Exercise goal:
Below are some records; quote exactly the lines from the one that contains "act.wait_ge(s_w, 16)" through the one that contains "act.wait_ge(s_out, 16 *", inclusive, and no others.

Extracted material:

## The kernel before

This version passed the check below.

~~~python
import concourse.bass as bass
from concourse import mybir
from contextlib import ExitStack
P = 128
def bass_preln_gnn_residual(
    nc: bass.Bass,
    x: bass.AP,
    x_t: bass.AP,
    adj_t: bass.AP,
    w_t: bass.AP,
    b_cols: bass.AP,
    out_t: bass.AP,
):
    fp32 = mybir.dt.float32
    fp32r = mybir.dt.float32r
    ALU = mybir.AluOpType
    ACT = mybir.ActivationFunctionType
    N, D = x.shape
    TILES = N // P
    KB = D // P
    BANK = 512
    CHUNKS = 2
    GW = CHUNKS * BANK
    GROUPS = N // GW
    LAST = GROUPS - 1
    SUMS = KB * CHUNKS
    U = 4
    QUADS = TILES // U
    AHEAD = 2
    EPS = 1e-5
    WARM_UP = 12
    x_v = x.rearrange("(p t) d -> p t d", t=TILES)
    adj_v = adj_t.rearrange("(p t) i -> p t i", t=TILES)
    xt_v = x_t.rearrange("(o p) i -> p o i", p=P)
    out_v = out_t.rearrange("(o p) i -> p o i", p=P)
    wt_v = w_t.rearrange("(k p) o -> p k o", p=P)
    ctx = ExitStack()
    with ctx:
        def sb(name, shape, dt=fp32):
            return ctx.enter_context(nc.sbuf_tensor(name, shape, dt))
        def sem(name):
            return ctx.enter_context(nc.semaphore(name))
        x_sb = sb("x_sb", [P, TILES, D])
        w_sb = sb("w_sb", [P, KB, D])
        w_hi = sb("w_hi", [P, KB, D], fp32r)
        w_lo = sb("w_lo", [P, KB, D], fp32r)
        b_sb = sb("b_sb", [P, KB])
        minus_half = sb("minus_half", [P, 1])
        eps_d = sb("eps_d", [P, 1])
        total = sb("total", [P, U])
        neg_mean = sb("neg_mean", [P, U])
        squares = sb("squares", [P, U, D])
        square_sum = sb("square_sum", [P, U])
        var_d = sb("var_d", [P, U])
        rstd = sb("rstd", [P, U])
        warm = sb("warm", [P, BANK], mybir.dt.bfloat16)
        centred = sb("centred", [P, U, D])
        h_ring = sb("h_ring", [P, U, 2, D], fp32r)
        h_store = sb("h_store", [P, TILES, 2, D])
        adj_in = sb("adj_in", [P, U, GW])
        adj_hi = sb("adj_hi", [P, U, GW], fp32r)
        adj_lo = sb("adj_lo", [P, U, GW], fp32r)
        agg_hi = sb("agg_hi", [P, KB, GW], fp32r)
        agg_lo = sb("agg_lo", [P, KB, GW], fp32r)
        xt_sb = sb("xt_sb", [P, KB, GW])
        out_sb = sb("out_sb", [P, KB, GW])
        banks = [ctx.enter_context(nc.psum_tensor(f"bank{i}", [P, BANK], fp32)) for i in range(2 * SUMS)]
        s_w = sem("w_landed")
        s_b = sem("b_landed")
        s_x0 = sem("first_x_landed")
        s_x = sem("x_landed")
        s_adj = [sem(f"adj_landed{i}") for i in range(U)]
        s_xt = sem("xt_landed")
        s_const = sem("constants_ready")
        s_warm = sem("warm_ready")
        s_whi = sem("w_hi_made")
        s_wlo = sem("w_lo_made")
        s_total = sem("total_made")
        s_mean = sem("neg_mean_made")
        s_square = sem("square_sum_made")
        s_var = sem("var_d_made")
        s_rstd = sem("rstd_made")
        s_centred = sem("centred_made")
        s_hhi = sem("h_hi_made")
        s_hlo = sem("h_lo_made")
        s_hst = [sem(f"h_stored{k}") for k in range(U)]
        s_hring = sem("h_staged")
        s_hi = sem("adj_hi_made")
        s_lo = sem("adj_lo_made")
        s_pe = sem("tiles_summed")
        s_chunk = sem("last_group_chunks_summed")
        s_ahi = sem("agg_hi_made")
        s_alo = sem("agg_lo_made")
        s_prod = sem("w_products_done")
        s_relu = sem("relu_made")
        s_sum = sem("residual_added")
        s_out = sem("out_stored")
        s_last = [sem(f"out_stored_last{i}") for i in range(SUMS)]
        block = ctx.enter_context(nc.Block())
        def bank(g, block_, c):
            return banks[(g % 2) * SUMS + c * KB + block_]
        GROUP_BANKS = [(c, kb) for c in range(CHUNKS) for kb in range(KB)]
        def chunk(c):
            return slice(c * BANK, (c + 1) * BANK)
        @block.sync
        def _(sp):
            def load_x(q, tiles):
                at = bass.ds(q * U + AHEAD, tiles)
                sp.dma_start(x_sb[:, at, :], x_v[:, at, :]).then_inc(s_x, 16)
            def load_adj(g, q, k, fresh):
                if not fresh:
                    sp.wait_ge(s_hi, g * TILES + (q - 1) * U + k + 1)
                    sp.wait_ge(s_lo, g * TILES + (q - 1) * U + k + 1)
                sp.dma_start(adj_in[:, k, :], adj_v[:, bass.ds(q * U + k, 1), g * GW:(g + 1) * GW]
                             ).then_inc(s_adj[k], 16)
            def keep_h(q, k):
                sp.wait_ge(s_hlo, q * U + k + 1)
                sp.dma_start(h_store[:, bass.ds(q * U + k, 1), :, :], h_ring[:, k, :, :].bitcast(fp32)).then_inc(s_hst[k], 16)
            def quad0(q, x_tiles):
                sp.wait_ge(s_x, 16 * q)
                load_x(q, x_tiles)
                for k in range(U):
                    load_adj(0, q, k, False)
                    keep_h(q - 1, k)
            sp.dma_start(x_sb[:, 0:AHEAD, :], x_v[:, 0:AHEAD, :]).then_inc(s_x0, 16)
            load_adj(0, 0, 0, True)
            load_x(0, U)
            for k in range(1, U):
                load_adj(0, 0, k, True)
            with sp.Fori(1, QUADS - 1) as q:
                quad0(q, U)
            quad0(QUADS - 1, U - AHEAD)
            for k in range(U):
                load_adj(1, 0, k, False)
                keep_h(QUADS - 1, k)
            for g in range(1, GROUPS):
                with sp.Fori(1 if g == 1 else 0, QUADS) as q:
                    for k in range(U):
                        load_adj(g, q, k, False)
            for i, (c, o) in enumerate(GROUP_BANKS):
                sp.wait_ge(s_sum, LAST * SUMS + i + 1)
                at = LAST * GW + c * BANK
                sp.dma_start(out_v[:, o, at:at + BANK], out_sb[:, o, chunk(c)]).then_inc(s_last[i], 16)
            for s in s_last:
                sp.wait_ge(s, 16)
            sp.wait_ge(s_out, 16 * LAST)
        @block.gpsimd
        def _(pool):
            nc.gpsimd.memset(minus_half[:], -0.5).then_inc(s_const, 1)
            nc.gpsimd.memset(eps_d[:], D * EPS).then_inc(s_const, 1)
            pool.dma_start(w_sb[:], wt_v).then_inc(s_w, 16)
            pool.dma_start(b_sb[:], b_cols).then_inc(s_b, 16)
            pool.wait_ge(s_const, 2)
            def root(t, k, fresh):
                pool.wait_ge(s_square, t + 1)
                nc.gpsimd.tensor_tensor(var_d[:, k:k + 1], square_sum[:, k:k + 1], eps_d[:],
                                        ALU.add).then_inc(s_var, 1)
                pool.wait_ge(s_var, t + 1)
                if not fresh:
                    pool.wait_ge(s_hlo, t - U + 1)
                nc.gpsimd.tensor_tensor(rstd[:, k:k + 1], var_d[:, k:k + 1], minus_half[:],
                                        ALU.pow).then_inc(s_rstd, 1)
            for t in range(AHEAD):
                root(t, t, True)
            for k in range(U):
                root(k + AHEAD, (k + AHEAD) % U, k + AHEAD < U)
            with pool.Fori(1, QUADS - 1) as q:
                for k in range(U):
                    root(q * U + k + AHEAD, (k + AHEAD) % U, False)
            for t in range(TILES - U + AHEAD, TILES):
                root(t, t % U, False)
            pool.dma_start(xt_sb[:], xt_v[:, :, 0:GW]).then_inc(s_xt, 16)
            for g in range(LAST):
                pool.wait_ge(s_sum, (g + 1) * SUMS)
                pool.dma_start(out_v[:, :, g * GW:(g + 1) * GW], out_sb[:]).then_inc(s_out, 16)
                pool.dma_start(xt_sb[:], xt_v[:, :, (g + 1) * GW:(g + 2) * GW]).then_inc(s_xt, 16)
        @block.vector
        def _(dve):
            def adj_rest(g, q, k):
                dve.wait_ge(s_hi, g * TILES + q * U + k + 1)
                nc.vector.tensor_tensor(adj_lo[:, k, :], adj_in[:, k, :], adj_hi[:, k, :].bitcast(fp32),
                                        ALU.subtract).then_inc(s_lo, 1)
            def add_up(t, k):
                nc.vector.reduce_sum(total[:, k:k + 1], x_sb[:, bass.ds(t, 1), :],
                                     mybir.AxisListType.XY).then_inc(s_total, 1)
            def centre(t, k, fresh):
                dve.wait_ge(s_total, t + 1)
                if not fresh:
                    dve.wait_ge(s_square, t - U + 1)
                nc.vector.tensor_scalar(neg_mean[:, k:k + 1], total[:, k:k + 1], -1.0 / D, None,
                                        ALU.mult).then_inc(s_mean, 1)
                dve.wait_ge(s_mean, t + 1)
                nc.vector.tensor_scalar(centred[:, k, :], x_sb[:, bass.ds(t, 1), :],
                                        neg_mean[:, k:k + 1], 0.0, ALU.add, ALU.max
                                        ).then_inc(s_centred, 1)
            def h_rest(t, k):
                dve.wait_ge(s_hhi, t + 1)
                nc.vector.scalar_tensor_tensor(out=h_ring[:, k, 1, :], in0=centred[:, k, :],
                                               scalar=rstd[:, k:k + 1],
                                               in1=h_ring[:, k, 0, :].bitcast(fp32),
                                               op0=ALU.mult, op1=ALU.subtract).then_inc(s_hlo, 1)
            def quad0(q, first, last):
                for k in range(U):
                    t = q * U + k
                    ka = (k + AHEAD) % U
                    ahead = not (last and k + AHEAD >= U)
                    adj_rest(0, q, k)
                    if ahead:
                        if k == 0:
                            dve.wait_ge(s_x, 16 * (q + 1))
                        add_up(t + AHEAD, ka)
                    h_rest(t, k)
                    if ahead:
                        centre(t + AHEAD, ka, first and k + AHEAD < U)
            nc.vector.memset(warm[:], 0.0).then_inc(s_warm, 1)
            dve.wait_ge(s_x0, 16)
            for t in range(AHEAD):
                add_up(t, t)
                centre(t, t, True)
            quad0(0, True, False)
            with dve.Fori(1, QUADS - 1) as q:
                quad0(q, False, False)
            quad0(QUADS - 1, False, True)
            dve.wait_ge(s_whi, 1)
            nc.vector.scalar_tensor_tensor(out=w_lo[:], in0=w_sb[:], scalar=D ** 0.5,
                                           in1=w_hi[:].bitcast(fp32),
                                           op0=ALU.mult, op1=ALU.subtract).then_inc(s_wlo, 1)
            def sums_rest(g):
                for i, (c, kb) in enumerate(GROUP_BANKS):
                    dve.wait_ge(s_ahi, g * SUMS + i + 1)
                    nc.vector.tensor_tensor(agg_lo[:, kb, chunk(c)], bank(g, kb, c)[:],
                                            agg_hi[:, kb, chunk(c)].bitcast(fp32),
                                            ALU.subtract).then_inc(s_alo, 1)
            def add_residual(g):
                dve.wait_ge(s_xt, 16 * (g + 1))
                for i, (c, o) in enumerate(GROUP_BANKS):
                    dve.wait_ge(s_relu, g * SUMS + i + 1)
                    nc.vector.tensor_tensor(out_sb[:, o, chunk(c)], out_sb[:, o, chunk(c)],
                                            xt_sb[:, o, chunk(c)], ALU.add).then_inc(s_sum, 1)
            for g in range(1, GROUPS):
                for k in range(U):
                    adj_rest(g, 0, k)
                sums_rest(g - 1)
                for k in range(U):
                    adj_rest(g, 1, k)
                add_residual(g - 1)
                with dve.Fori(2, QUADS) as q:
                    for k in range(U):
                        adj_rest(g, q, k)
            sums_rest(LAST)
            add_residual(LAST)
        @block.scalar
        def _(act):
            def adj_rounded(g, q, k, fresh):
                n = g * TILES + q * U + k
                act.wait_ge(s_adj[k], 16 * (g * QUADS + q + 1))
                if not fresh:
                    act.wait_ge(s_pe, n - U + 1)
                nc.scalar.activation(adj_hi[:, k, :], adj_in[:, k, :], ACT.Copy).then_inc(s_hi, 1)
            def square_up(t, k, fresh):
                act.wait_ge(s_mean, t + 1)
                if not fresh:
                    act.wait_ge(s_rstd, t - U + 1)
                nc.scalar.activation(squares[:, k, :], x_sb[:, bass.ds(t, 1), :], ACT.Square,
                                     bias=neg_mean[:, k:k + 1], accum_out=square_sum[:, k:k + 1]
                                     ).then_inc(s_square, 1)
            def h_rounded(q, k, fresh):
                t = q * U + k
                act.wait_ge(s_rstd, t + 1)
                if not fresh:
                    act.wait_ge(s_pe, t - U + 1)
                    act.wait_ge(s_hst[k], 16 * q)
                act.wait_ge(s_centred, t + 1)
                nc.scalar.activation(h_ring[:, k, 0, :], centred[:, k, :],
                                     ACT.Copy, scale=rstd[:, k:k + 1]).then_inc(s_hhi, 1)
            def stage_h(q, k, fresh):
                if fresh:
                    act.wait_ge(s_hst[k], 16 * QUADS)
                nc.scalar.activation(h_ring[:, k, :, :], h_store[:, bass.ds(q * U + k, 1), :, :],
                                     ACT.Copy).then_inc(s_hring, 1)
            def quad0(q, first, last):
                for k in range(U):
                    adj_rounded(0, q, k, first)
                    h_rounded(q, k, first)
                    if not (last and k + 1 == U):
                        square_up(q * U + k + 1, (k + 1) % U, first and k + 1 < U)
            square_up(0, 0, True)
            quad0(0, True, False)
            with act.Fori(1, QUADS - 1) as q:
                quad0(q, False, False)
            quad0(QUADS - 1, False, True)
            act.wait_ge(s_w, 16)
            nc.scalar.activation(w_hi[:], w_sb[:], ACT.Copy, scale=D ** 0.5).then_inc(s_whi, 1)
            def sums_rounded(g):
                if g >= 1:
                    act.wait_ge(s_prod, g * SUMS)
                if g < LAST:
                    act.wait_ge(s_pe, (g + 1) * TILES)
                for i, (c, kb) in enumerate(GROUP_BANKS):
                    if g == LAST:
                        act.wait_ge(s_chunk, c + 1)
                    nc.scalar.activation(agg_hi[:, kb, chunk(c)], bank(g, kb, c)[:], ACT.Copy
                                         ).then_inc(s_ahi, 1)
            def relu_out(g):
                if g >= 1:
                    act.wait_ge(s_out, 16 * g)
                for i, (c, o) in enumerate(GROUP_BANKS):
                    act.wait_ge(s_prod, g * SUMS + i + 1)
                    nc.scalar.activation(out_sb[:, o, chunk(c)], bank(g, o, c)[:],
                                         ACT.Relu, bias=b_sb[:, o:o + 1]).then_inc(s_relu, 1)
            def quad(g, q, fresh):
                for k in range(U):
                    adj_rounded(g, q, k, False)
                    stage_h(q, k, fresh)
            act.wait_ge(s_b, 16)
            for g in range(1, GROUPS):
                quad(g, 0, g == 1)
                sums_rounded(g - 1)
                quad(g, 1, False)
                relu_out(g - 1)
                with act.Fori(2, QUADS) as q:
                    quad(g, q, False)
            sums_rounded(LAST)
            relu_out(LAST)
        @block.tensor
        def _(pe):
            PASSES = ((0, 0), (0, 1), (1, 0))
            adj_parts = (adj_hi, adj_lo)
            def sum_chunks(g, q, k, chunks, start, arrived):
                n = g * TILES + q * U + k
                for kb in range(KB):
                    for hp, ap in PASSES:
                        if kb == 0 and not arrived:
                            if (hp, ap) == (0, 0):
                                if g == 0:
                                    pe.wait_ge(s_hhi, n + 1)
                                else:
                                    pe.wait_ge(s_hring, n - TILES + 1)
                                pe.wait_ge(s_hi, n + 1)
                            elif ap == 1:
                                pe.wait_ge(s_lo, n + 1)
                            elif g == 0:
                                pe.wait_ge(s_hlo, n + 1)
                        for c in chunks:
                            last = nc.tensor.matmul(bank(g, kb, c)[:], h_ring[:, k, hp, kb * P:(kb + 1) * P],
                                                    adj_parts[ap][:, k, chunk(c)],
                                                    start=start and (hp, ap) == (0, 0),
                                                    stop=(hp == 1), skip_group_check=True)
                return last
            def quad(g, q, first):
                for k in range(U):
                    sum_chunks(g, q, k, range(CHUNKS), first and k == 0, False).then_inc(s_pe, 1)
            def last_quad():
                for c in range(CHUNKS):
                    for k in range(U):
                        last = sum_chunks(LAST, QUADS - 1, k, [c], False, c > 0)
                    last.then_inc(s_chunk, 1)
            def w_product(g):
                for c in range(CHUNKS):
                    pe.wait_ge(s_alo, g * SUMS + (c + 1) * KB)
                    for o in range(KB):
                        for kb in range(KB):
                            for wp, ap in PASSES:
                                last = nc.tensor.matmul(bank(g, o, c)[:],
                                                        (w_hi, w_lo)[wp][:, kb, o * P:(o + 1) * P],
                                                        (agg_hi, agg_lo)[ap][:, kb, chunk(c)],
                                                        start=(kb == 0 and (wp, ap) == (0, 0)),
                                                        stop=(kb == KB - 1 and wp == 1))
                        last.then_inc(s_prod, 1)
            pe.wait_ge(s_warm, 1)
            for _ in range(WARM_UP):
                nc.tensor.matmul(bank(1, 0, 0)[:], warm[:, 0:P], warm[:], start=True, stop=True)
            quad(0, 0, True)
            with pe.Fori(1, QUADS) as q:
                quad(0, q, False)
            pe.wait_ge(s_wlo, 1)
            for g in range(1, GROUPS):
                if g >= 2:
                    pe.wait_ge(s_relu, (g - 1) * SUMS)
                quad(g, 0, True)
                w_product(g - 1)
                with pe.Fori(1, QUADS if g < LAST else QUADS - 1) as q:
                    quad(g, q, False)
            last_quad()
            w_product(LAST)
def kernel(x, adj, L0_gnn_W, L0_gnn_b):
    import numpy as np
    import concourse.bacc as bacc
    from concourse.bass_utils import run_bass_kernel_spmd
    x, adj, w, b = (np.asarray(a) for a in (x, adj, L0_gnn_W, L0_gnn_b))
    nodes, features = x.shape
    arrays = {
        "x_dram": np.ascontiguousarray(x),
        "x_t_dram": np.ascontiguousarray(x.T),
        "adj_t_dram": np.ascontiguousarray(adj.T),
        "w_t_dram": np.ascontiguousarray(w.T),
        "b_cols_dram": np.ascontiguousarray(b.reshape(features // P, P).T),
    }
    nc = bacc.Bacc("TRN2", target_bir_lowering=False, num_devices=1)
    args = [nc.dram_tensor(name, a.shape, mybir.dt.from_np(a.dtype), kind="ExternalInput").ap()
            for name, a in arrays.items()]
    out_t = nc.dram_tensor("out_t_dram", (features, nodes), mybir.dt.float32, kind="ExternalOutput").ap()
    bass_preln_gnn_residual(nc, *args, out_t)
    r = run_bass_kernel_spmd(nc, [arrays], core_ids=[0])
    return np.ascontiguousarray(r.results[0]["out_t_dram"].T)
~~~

Finished exercise:
            act.wait_ge(s_w, 16)
            nc.scalar.activation(w_hi[:], w_sb[:], ACT.Copy, scale=D ** 0.5).then_inc(s_whi, 1)
            def sums_rounded(g):
                if g >= 1:
                    act.wait_ge(s_prod, g * SUMS)
                if g < LAST:
                    act.wait_ge(s_pe, (g + 1) * TILES)
                for i, (c, kb) in enumerate(GROUP_BANKS):
                    if g == LAST:
                        act.wait_ge(s_chunk, c + 1)
                    nc.scalar.activation(agg_hi[:, kb, chunk(c)], bank(g, kb, c)[:], ACT.Copy
                                         ).then_inc(s_ahi, 1)
            def relu_out(g):
                if g >= 1:
                    act.wait_ge(s_out, 16 * g)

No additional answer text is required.